(Given records Opens)

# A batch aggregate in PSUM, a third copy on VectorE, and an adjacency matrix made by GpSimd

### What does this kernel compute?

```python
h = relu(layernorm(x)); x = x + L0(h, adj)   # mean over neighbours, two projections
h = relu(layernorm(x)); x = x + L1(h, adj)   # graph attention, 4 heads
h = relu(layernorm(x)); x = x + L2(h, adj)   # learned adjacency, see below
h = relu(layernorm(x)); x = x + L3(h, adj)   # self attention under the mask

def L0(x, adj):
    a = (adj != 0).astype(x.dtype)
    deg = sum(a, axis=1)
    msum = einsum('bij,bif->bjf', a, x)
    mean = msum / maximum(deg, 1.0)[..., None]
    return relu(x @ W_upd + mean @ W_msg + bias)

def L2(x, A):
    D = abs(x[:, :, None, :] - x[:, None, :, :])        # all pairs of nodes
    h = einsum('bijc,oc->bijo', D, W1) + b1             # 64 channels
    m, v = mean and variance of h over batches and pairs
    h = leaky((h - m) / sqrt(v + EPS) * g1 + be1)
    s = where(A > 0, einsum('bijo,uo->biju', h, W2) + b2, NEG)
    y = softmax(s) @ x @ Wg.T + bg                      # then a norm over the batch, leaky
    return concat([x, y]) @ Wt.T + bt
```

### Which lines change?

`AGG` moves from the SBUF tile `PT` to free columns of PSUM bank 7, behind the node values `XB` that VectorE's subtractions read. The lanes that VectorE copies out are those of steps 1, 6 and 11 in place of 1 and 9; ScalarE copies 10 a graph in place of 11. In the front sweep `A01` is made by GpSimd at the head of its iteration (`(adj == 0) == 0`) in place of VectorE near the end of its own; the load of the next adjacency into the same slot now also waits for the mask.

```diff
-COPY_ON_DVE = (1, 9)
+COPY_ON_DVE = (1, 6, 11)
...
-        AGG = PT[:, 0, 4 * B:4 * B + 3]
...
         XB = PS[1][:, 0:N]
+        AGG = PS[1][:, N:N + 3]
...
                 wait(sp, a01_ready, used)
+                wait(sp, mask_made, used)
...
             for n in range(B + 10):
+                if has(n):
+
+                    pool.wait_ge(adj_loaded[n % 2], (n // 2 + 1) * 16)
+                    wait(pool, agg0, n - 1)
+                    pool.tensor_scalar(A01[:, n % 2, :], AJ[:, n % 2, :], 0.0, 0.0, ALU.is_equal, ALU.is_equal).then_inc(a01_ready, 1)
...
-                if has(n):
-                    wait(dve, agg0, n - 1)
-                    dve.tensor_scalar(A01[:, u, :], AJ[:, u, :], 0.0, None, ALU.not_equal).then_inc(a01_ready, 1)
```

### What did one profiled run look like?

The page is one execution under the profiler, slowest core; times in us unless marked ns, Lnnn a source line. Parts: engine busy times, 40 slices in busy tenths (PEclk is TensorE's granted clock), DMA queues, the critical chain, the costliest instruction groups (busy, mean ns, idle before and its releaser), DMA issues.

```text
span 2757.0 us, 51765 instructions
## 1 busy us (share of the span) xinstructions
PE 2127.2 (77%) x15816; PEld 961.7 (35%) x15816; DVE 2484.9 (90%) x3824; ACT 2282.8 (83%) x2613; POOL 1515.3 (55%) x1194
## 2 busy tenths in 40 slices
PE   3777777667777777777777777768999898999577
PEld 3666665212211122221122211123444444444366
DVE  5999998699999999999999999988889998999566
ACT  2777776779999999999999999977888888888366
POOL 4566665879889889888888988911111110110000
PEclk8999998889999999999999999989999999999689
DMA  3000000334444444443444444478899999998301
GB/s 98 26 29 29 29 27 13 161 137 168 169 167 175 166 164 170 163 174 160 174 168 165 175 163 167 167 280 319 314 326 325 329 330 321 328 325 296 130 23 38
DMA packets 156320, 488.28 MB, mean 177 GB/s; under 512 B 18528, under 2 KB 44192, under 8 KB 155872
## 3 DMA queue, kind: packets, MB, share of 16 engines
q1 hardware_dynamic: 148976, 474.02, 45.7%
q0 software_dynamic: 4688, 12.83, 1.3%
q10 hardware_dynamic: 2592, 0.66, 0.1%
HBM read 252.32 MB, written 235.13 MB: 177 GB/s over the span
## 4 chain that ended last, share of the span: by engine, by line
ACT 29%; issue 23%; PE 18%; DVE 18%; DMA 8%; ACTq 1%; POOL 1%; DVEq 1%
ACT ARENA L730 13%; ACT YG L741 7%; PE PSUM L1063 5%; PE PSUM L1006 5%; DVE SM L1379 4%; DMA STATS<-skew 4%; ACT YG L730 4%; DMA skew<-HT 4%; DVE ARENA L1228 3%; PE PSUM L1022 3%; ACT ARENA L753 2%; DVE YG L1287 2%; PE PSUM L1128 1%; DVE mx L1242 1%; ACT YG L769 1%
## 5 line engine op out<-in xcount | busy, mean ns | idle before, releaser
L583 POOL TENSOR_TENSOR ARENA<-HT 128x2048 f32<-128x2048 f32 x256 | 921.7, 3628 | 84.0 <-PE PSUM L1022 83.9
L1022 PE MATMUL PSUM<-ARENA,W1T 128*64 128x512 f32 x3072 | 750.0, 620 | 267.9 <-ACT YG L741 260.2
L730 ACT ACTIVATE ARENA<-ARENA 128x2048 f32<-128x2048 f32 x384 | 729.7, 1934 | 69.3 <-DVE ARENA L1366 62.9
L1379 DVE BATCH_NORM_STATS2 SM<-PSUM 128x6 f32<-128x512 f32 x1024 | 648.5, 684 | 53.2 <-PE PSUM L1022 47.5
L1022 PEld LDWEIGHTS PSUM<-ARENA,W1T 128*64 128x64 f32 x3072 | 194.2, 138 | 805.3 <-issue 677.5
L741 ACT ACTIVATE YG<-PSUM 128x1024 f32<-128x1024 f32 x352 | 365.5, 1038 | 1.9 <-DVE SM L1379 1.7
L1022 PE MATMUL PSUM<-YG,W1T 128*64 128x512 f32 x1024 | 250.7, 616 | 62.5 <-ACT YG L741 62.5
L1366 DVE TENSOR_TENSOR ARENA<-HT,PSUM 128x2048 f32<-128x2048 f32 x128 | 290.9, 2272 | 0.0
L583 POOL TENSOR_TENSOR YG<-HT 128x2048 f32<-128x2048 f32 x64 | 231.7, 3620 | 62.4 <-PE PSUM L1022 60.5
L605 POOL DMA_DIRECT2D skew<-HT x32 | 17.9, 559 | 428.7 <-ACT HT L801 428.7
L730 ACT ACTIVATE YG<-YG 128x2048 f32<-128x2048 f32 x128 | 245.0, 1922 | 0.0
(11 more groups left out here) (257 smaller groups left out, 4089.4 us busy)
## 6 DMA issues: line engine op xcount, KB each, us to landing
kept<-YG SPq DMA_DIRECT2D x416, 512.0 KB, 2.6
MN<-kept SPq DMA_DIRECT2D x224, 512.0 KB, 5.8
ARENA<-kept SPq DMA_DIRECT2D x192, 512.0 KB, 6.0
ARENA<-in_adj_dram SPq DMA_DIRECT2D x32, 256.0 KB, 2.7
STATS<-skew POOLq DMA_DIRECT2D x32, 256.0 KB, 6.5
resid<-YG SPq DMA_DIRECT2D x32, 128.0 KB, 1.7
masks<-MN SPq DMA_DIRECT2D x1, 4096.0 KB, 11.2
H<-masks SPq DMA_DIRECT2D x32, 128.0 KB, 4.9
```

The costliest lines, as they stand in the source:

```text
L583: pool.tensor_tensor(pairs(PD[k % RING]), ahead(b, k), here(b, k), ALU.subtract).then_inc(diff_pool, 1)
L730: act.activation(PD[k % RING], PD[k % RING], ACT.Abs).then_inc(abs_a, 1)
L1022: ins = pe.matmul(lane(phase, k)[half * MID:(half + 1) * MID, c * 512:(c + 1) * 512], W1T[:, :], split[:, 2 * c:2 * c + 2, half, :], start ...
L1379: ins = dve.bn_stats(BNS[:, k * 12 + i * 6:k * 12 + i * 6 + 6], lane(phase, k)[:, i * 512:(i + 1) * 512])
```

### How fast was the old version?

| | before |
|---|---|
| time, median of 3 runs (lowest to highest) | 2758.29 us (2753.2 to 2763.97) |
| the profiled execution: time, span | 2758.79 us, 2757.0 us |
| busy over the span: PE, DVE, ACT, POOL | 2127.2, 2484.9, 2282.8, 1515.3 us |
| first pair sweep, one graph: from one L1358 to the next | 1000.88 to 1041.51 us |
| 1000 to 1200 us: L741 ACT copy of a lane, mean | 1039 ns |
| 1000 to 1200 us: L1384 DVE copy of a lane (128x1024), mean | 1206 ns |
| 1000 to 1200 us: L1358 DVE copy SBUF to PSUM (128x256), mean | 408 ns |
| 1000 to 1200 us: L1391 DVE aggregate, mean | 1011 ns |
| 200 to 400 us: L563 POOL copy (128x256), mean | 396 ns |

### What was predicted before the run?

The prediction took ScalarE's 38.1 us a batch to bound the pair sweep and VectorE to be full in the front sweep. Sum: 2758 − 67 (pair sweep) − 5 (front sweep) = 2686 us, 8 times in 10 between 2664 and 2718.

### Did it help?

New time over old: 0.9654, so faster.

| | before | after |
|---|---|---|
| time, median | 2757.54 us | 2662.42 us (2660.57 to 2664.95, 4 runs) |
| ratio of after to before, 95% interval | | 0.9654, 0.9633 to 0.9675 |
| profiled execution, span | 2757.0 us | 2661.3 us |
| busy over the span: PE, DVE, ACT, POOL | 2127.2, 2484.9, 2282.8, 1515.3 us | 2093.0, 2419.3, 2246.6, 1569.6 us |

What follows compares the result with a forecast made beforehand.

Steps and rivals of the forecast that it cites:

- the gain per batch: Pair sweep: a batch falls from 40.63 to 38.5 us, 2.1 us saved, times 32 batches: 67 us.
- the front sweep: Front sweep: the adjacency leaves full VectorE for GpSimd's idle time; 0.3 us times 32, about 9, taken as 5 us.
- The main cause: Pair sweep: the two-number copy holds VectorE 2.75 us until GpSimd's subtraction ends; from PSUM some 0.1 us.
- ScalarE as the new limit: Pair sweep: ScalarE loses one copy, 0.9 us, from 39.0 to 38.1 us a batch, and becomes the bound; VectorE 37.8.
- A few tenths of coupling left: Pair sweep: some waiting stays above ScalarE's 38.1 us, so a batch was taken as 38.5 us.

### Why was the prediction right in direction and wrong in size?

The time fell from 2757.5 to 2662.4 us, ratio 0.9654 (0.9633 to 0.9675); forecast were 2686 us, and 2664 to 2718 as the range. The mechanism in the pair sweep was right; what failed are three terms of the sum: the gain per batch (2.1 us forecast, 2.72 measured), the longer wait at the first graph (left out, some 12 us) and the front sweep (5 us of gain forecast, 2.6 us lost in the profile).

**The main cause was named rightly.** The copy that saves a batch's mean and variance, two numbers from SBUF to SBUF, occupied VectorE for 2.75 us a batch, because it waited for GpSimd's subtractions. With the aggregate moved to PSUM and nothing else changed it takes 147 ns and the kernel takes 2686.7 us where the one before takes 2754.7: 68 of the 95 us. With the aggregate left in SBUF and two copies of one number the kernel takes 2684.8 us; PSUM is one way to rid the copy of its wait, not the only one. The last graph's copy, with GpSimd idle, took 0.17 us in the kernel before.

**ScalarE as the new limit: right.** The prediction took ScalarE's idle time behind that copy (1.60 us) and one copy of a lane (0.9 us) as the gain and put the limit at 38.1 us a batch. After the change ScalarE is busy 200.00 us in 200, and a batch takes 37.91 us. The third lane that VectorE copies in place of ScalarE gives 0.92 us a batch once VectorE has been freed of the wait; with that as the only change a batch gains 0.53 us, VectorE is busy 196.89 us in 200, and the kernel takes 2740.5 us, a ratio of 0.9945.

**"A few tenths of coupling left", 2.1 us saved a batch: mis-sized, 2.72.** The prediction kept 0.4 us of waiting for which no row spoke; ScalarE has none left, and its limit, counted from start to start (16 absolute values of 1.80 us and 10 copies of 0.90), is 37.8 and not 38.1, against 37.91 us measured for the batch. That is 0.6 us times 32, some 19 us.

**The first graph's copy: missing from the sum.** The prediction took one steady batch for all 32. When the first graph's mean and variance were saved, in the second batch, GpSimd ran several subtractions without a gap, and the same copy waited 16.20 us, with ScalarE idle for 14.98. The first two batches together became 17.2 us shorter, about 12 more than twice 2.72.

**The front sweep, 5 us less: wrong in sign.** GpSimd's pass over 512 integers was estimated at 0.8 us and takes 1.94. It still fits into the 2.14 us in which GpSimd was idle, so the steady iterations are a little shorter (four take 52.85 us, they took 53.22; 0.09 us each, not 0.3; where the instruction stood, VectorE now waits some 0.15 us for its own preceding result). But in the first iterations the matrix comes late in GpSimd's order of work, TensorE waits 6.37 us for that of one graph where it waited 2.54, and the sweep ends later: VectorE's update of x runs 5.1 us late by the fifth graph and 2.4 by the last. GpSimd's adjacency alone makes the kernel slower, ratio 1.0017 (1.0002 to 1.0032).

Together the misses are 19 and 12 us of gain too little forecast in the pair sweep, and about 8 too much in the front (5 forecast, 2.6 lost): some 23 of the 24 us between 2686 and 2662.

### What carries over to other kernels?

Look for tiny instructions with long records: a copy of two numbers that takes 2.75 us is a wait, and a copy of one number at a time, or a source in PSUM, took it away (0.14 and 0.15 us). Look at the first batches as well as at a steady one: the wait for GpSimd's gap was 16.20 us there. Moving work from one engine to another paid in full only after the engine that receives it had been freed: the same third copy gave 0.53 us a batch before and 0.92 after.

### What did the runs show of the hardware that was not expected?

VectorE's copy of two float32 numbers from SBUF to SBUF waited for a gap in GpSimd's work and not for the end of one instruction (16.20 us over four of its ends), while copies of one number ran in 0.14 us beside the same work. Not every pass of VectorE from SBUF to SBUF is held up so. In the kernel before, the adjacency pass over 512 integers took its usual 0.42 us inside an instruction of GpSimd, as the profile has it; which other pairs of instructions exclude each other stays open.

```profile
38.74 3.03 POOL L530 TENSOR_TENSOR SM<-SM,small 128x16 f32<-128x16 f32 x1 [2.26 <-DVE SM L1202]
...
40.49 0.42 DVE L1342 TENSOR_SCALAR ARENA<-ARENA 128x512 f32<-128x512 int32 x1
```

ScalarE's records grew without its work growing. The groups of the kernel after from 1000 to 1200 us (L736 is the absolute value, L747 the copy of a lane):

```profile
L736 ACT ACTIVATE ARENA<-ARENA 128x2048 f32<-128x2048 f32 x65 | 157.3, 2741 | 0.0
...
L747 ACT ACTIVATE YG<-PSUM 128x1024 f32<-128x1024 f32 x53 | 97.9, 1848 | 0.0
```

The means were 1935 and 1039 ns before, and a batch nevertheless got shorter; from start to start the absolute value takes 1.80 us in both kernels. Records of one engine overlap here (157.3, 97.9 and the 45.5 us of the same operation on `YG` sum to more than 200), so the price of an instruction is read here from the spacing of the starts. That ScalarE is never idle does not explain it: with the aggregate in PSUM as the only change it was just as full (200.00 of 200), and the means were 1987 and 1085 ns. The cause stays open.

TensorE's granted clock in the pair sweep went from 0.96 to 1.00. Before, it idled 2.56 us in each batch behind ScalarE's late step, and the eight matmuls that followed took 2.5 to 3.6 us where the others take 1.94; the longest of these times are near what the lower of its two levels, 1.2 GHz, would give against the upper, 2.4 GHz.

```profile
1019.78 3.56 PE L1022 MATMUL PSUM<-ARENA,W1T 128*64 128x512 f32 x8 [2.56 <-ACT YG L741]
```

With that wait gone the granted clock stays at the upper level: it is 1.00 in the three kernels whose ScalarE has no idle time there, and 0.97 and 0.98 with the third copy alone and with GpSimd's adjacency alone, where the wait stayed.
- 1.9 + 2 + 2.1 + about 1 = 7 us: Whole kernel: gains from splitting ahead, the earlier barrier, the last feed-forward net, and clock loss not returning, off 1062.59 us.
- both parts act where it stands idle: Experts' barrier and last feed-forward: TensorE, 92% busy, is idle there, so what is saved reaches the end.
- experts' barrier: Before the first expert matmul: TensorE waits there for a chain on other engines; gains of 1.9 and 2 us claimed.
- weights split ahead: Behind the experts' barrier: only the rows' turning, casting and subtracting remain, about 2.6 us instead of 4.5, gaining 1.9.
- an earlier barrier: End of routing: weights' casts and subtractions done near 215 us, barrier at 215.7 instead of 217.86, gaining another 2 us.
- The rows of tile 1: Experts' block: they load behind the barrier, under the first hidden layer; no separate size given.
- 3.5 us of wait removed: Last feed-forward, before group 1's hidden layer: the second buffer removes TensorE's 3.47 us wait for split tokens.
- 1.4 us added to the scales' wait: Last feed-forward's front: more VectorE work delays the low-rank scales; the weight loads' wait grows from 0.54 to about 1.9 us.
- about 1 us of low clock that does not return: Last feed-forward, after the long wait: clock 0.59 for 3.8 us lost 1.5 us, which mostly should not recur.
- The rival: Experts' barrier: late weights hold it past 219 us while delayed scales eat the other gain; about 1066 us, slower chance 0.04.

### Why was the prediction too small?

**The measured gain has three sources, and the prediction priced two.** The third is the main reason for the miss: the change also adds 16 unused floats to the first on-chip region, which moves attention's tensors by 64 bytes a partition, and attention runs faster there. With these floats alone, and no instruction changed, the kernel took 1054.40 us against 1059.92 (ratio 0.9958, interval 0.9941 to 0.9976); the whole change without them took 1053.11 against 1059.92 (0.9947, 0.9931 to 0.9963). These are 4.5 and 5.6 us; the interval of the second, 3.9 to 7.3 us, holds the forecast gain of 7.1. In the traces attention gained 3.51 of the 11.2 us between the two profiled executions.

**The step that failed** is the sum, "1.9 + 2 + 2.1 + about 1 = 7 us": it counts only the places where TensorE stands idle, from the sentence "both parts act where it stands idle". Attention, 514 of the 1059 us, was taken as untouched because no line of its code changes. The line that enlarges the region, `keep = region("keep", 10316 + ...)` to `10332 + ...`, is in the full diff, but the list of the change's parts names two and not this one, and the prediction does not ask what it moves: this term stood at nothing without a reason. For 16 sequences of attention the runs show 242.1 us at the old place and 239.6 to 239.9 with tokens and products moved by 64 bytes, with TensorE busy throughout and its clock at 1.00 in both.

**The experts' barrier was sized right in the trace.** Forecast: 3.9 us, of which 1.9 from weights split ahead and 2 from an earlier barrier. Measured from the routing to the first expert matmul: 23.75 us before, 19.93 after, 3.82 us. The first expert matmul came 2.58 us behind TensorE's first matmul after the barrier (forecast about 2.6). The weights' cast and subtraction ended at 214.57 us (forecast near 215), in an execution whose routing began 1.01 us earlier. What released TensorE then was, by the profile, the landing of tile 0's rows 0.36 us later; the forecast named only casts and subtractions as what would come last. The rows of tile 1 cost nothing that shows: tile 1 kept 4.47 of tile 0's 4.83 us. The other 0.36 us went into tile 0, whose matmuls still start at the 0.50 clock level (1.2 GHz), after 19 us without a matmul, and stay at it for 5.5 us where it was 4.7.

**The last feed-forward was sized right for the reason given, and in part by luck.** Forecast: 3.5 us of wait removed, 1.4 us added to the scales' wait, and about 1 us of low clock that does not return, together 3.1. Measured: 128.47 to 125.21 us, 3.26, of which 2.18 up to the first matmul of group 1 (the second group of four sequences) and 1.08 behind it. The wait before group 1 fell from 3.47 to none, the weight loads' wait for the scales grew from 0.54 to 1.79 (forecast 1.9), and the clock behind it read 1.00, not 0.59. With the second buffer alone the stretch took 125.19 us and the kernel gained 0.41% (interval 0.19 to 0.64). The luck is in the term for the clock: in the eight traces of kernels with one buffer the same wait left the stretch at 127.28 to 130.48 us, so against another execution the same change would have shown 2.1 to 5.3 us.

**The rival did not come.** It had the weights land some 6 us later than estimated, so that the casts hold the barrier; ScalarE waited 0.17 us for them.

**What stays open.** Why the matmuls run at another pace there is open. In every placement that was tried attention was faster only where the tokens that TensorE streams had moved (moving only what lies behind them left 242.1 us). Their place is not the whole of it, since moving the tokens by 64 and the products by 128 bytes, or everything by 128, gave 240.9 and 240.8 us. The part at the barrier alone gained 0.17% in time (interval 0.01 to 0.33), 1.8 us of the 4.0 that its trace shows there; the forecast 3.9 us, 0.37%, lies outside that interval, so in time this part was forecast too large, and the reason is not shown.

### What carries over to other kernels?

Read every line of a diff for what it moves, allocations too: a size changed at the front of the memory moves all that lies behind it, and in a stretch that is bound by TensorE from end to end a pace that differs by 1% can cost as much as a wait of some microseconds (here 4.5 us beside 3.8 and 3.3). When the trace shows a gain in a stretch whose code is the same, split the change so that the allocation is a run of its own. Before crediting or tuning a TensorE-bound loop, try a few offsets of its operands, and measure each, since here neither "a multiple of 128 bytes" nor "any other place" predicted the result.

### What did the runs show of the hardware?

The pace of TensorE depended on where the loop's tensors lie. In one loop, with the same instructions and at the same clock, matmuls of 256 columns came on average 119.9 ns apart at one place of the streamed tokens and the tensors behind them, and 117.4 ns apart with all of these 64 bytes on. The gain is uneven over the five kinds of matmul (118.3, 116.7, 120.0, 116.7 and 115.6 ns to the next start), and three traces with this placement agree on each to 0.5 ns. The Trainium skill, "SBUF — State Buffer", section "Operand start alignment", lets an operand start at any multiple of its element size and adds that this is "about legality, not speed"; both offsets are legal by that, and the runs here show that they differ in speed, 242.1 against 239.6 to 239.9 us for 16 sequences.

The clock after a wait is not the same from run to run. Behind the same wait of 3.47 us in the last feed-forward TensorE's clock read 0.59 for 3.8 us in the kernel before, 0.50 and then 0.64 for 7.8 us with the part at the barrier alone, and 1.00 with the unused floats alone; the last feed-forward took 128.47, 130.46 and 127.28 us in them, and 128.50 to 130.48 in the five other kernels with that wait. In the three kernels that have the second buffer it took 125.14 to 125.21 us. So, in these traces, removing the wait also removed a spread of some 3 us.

(Given records Closes)

▶ [What you need to do] Begin with the first line of the data above and, please, print each line exactly until you have printed the line containing "### Which lines change?"; print nothing else.

▶ [Answer section]
# A batch aggregate in PSUM, a third copy on VectorE, and an adjacency matrix made by GpSimd

### What does this kernel compute?

```python
h = relu(layernorm(x)); x = x + L0(h, adj)   # mean over neighbours, two projections
h = relu(layernorm(x)); x = x + L1(h, adj)   # graph attention, 4 heads
h = relu(layernorm(x)); x = x + L2(h, adj)   # learned adjacency, see below
h = relu(layernorm(x)); x = x + L3(h, adj)   # self attention under the mask

def L0(x, adj):
    a = (adj != 0).astype(x.dtype)
    deg = sum(a, axis=1)
    msum = einsum('bij,bif->bjf', a, x)
    mean = msum / maximum(deg, 1.0)[..., None]
    return relu(x @ W_upd + mean @ W_msg + bias)

def L2(x, A):
    D = abs(x[:, :, None, :] - x[:, None, :, :])        # all pairs of nodes
    h = einsum('bijc,oc->bijo', D, W1) + b1             # 64 channels
    m, v = mean and variance of h over batches and pairs
    h = leaky((h - m) / sqrt(v + EPS) * g1 + be1)
    s = where(A > 0, einsum('bijo,uo->biju', h, W2) + b2, NEG)
    y = softmax(s) @ x @ Wg.T + bg                      # then a norm over the batch, leaky
    return concat([x, y]) @ Wt.T + bt
```

### Which lines change?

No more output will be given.